How does run time on setting `num_chains` scale with number of cores

I am trying to wrap my head around how the total runtime (compile time + execution time) scales as I change the num_chains and the number of cores I allocate to numpyro.

num_chains=1, 8 cores:

sample: 100%|█████| 150/150 [06:32<00:00,  2.62s/it, 63 steps of size 1.35e-01. acc. prob=0.62]

num_chains=2, 8 cores:

Running chain 0: 100%|███████████████████████████████████████| 150/150 [13:12<00:00,  5.28s/it]
Running chain 1: 100%|███████████████████████████████████████| 150/150 [13:12<00:00,  5.28s/it]

This makes sense. I see that in the same number of cores, doubling the num_chains doubles the total time for execution as well as the number of seconds per iteration.

num_chains=3, 24 cores:

Running chain 0: 100%|███████████████████████████████████████| 150/150 [16:47<00:00,  6.72s/it]
Running chain 1: 100%|███████████████████████████████████████| 150/150 [16:47<00:00,  6.72s/it]
Running chain 2: 100%|███████████████████████████████████████| 150/150 [16:47<00:00,  6.72s/it]

I fail to understand this though. Intuitively, I would have guessed that this would take the same time as the num_chains=1 and 8 cores case (the first case above). But this takes much longer (both the total time as well as the final shown time-per-iteration).

An intermediate step (when the runs are not finished), shows

Running chain 0:  56%|██████████████████████▍                 | 84/150 [14:16<04:15,  3.87s/it]
Running chain 1:  70%|███████████████████████████▎           | 105/150 [14:15<02:12,  2.95s/it]
Running chain 2:  70%|███████████████████████████▎           | 105/150 [14:36<02:07,  2.82s/it]

Here, I see that the time-per-iteration, is closer to what I observed in the first case (num_chains=1 and 8 cores). This leads me to believe that the execution time (excluding the initial compilation time) scales as we expect it to scale with the availability of cores vs. num_chains. But the compilation time does not make sense to me.

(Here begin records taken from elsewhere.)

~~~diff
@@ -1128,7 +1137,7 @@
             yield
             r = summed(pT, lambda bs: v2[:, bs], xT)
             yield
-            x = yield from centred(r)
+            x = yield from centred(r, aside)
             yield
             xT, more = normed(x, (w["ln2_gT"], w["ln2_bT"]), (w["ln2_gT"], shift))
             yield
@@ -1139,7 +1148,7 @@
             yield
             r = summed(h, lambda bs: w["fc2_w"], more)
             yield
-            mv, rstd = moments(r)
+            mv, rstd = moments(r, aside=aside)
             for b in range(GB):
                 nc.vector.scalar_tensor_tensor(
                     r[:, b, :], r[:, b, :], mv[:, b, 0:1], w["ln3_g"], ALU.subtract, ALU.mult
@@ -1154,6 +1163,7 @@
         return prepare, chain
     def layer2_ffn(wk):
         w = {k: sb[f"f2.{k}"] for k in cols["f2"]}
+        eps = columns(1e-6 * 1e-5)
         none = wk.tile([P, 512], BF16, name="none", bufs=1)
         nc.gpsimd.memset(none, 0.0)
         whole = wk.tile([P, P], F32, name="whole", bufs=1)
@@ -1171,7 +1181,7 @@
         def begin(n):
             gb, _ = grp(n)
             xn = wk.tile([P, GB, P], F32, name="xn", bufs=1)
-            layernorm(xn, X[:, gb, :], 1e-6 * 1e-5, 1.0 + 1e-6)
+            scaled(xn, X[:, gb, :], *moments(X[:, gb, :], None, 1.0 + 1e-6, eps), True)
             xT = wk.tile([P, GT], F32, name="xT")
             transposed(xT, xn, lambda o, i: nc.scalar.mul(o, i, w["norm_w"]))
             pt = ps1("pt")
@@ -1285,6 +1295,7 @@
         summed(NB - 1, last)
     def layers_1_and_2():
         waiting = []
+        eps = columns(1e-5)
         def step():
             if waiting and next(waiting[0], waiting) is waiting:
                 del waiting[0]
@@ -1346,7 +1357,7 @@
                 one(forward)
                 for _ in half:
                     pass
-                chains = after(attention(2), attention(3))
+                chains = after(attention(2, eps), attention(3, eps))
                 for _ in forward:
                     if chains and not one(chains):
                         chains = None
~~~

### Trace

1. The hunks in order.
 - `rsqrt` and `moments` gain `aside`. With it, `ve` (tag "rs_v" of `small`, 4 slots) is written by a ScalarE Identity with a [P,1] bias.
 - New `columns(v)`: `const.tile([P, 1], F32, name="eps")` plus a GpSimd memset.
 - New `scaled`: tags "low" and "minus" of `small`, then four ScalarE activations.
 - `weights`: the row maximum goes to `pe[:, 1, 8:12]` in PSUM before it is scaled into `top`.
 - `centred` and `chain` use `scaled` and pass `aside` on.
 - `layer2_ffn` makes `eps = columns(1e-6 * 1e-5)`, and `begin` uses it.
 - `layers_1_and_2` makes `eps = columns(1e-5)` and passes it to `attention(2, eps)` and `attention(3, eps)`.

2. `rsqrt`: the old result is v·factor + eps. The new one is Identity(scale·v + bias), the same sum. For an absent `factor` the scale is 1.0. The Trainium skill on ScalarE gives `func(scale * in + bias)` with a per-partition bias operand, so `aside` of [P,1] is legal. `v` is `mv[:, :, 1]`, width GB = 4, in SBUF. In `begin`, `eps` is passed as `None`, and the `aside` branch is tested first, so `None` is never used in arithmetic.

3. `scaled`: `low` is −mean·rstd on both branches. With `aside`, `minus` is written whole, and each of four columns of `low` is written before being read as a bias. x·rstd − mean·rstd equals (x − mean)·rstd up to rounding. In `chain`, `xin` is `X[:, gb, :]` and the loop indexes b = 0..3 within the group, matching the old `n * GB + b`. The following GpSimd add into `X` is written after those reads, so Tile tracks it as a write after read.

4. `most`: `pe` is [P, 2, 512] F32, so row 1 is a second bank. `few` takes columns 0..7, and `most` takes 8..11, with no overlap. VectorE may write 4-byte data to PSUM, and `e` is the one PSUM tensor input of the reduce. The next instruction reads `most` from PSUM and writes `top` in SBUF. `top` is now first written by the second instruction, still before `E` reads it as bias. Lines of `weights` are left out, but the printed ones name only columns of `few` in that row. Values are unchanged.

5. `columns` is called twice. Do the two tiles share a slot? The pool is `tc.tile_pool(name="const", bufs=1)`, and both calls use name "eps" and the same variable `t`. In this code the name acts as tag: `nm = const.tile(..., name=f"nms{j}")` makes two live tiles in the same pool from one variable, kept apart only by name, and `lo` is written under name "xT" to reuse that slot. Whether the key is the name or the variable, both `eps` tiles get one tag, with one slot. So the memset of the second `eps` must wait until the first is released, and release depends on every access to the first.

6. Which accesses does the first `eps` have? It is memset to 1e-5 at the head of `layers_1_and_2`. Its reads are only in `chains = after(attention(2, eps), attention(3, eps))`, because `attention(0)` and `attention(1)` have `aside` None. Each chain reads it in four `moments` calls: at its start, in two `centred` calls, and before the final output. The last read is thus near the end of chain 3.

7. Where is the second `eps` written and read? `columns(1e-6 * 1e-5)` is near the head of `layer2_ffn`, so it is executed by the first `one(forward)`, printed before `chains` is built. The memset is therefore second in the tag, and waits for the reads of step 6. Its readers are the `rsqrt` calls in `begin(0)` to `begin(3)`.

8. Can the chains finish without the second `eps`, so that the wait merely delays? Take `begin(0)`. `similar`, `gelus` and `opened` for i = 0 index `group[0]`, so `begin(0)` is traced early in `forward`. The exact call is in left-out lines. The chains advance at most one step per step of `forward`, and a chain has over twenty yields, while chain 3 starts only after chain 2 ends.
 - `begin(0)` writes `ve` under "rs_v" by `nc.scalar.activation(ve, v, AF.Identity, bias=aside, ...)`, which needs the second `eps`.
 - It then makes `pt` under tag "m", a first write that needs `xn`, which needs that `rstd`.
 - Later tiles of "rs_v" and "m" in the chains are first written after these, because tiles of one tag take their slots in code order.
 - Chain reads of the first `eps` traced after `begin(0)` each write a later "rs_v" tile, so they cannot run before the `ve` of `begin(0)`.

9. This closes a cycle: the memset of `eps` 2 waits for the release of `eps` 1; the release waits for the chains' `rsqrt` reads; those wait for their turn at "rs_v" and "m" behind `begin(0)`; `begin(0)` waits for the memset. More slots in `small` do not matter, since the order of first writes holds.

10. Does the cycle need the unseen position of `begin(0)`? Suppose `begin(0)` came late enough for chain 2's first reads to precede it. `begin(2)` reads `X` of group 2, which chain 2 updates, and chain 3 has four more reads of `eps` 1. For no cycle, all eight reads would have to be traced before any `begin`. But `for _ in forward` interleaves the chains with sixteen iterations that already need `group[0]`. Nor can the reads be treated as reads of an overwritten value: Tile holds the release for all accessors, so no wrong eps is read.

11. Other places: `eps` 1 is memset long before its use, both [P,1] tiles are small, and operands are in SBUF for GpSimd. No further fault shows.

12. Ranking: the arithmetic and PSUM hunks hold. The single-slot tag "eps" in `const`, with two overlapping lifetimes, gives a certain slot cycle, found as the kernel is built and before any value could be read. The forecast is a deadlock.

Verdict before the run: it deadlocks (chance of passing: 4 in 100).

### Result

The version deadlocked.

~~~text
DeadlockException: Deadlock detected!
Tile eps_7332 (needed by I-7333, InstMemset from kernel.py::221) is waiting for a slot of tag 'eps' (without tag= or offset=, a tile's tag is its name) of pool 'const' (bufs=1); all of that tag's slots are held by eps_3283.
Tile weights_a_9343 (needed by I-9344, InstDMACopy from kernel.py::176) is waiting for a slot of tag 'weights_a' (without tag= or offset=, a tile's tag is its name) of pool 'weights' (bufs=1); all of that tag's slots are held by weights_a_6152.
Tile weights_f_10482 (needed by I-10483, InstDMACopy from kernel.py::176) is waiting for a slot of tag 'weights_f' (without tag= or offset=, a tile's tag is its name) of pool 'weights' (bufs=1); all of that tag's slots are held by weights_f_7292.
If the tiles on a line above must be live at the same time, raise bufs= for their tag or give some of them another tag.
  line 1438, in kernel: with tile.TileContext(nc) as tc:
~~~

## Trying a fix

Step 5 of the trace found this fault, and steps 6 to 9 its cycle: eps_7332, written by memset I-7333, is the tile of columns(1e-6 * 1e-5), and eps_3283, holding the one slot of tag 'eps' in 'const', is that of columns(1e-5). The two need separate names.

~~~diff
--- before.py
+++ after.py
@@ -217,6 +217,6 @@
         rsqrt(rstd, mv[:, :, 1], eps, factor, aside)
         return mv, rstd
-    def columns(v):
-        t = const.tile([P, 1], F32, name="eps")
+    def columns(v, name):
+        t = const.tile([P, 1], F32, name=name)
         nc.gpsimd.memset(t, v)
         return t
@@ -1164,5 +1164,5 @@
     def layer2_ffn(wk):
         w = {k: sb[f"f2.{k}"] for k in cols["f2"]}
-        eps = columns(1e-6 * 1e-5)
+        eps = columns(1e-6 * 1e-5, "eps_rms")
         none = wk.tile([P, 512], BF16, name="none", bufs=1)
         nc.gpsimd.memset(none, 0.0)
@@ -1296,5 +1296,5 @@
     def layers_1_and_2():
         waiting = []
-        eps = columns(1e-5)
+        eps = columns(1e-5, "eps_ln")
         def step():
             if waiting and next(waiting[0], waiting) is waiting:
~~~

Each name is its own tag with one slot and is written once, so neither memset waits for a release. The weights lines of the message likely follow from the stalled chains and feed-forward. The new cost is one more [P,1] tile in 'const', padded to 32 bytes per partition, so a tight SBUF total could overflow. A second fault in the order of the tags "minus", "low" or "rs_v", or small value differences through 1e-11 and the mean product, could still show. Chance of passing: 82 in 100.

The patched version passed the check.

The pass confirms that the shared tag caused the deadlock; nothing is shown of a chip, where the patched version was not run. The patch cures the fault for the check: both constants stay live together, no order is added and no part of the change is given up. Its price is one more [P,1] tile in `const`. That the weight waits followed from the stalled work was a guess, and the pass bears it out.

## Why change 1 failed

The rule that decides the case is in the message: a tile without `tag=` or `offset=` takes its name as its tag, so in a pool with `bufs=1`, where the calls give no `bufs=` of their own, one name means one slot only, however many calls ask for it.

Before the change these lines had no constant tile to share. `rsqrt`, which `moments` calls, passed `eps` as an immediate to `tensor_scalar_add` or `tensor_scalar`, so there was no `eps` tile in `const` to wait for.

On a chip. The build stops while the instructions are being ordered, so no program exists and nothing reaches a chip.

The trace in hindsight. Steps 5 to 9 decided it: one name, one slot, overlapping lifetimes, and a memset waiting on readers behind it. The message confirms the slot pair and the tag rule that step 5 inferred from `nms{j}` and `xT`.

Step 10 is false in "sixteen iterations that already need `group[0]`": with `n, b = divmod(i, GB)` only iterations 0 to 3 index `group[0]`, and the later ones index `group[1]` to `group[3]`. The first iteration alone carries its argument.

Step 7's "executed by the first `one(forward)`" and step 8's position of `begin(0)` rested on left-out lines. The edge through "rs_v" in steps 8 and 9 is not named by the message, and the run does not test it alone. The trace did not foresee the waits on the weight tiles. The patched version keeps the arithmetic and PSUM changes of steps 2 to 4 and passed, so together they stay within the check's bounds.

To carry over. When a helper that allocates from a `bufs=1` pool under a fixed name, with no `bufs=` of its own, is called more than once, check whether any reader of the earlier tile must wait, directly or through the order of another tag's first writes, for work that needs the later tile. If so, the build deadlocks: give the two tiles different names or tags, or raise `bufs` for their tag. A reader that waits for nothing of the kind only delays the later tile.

Could someone help me understand how to go about understanding the above observations? This would help me decide how many cores I should be allocating to increase the num_chains without increasing the runtime (as I would expect would happen in parallelization).

I think you should reach out to jax devs to get better explanations. We use pmap to perform parallel chain sampling. From my understanding, XLA compiling time grows up “non-linear” w.r.t. the number of operators - that might explain your observation.

Regardless, compiling time of your code is so slow. JAX team suggested to report those slow-to-compile programs (I guess the threshold here is about 1 minute) to them so they can make enhancements on their system. You can skip numpyro code by converting your model from

def model():
    x = numpyro.sample(..., dist.Normal(...))
    ...

into

def jax_fn(key):
    key, subkey = random.split(key)
    x = random.normal(subkey)
    ...

then try

jax.jit(jax_fn)(random.PRNGKey(0))

to see how slow it is, then report to them.

1 Like

So I followed up with a JAX maintainer in this thread and it seems that the insane compile time is due to the fact that we use only numpy or pythonic ops instead of the jax ops on the arguments that need to remain static (if you remember this is what we had arrived at from a previous thread here). This causes all the numpy or pythonic operations to roll out and as warned by the JAX maintainer: “those loops will be flattened and compilation tends to scale with about the square of the number of flattened operations.” This is killing us.

The only way around this seems to be to somehow pass static arguments to model. This, I think is possible by using the jit_model_args=True? But according to the documentation page, this then prevents us from being able to use num_chains > 1 and hence no parallel chains. Correct me if I am wrong.

P.S: We will do the above suggestion soon and report back here.